Ao longo de 2023, o tema IA foi largamente abordado nos diferentes eventos dos quais pude participar na Europa: Sportel, SportsPro Summit, Major Events International Summit e Smart Cities & Sports, entre alguns outros. Mais um caminho irreversível, sobretudo se pensarmos que os Jogos de Los Angeles 2028 chegaram a cogitar ter dois estádios para sua Cerimônia de Abertura, um com o espetáculo ao vivo e o outro, o Estádio Olímpico de 1984, com o público acompanhando a ação por intermédio de realidade virtual.

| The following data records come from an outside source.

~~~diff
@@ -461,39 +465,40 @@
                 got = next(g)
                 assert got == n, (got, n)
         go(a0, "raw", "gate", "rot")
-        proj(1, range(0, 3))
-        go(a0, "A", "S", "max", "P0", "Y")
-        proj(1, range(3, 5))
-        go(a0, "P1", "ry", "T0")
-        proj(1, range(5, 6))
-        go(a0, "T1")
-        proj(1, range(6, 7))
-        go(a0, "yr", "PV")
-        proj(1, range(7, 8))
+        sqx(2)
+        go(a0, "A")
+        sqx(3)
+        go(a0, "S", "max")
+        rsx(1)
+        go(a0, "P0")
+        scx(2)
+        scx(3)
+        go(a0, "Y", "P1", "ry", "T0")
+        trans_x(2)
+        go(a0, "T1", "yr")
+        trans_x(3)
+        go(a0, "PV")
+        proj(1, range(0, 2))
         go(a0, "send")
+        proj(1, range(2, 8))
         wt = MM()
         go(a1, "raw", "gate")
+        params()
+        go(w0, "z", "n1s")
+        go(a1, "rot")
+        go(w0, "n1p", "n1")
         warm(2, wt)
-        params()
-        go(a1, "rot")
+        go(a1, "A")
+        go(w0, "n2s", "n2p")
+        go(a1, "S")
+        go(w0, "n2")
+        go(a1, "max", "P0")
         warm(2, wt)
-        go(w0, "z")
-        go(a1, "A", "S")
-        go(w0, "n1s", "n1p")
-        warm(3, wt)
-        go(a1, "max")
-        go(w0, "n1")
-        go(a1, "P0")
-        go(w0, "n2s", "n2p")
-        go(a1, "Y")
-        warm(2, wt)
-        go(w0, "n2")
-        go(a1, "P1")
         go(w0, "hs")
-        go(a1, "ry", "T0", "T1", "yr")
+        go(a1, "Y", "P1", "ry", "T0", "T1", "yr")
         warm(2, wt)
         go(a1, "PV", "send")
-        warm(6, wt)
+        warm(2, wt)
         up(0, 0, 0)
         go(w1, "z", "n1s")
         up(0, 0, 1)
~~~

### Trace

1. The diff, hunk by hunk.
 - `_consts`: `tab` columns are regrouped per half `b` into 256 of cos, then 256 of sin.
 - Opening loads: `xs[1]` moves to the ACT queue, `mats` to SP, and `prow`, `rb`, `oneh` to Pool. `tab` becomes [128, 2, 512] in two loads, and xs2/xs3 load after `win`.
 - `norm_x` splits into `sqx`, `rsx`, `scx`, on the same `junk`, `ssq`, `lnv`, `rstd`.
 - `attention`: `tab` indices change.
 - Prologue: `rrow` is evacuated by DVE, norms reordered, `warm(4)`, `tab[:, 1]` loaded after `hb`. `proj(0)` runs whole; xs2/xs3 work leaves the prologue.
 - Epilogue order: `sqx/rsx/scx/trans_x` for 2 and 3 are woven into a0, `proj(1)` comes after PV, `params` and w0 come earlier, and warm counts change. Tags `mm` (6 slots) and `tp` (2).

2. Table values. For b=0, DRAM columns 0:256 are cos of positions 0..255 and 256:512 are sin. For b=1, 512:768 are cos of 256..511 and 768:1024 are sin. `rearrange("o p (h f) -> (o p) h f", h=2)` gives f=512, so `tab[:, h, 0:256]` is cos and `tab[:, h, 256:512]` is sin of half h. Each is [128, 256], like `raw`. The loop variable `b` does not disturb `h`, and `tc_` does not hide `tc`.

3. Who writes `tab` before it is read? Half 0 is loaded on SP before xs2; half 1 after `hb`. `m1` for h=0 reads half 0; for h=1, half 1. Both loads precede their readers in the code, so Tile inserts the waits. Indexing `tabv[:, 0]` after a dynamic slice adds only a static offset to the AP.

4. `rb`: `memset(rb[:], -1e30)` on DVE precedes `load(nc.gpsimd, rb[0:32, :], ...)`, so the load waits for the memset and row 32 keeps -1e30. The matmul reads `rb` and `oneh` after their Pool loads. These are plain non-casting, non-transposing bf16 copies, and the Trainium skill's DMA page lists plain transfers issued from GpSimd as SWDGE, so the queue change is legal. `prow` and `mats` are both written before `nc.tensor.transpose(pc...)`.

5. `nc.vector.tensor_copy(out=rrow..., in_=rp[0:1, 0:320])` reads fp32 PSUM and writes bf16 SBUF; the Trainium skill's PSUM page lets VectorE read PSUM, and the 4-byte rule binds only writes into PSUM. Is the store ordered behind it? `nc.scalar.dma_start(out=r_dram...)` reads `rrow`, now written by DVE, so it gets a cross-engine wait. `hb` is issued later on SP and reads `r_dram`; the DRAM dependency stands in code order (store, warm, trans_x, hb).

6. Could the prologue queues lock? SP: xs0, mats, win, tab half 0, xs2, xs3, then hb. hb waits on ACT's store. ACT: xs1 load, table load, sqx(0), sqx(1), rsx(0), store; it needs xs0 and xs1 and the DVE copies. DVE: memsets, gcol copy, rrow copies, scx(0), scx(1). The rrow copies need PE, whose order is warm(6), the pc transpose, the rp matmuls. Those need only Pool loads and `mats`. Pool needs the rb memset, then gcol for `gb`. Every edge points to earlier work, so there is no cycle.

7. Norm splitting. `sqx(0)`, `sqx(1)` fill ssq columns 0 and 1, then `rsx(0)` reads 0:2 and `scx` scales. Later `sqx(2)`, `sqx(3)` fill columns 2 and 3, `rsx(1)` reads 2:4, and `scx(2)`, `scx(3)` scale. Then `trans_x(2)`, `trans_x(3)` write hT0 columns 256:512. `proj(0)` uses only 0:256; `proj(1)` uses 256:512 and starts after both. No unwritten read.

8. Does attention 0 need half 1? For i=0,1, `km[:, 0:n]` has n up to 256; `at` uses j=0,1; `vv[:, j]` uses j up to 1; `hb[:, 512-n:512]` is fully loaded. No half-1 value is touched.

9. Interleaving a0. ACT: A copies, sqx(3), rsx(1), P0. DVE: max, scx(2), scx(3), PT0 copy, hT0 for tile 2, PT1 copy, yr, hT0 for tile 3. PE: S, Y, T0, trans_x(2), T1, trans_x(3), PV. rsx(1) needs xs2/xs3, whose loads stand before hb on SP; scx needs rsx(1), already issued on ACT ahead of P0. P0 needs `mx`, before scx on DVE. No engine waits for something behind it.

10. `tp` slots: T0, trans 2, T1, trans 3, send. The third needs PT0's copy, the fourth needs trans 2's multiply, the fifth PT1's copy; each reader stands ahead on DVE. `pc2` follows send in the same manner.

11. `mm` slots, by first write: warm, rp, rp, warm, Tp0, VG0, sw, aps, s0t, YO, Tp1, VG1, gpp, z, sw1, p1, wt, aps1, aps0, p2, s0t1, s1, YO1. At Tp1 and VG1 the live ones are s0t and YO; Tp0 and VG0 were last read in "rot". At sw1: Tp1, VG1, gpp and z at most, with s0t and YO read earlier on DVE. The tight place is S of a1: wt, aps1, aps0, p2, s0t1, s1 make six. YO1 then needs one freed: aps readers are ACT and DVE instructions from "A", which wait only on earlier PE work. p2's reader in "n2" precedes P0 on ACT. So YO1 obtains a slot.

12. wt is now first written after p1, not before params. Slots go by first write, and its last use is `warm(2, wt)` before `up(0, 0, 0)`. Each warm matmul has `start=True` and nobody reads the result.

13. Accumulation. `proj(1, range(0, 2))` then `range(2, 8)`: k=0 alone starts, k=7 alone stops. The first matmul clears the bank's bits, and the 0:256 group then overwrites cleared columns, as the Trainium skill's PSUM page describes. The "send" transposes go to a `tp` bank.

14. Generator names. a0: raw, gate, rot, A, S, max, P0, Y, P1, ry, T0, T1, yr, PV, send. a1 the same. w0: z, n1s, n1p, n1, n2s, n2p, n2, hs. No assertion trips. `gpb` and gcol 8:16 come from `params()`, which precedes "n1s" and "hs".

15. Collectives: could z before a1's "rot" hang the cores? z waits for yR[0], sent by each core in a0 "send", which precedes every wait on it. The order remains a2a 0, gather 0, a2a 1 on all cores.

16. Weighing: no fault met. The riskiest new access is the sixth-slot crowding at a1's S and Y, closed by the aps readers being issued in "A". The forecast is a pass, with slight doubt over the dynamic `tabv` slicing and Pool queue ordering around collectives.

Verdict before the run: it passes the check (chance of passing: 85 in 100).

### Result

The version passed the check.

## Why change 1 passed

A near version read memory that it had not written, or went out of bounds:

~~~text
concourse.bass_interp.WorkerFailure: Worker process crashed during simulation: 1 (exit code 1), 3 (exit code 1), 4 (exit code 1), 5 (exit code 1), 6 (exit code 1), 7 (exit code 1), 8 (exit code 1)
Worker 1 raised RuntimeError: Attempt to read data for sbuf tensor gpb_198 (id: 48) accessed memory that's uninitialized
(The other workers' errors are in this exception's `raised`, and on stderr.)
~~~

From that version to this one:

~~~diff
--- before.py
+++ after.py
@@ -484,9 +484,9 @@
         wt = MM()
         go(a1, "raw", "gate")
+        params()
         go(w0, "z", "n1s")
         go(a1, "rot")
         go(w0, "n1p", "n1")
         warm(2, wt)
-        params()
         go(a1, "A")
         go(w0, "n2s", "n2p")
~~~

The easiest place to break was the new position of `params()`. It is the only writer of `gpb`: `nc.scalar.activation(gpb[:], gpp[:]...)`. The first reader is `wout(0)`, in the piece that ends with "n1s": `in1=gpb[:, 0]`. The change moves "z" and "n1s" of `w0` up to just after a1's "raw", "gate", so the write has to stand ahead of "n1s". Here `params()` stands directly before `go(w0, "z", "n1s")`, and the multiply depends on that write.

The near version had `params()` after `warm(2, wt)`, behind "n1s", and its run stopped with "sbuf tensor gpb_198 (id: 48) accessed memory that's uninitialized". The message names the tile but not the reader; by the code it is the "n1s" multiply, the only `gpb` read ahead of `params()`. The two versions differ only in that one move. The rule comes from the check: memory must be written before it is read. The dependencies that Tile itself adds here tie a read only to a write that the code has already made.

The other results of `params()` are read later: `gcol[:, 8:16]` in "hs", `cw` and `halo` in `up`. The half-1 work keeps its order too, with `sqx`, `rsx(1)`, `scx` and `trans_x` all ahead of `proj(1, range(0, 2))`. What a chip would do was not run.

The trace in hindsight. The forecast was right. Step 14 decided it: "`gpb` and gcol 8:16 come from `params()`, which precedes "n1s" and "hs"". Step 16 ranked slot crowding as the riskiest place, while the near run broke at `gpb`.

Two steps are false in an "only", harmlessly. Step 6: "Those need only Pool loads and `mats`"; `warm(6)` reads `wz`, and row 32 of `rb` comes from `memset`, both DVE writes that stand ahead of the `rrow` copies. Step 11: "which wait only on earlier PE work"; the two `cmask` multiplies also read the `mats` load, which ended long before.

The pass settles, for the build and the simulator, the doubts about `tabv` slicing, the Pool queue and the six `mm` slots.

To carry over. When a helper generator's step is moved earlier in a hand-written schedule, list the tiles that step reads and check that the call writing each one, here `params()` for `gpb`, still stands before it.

A bola da vez é a IA como geradora de conteúdo (não apenas texto) e catalisadora de engajamento. Organizações esportivas estão começando a enxergar esse ainda polêmico mundo robótico como um caminho eficiente e muitas vezes de custo não tão alto como forma de otimizar processos, bem como recursos humanos e financeiros.
De acordo com a última PWC Sports Survey, entre 2015 e 2023, houve uma considerável mudança no consumo de vídeos pelos fãs de esporte. Enquanto o conteúdo ao vivo caiu de 7:44 para 6:22, os melhores momentos (highlights) nas mídias sociais passaram de 1:17 para 3:34, um aumento de 177%. O que obviamente reverbera em um aumento de 220% em receitas no ambiente digital, segundo uma apresentação da agência N3XT Sports, uma das propulsoras da revolução em curso. Só isso já justifica essa corrida pelas soluções de IA para a produção multiplataforma de conteúdos.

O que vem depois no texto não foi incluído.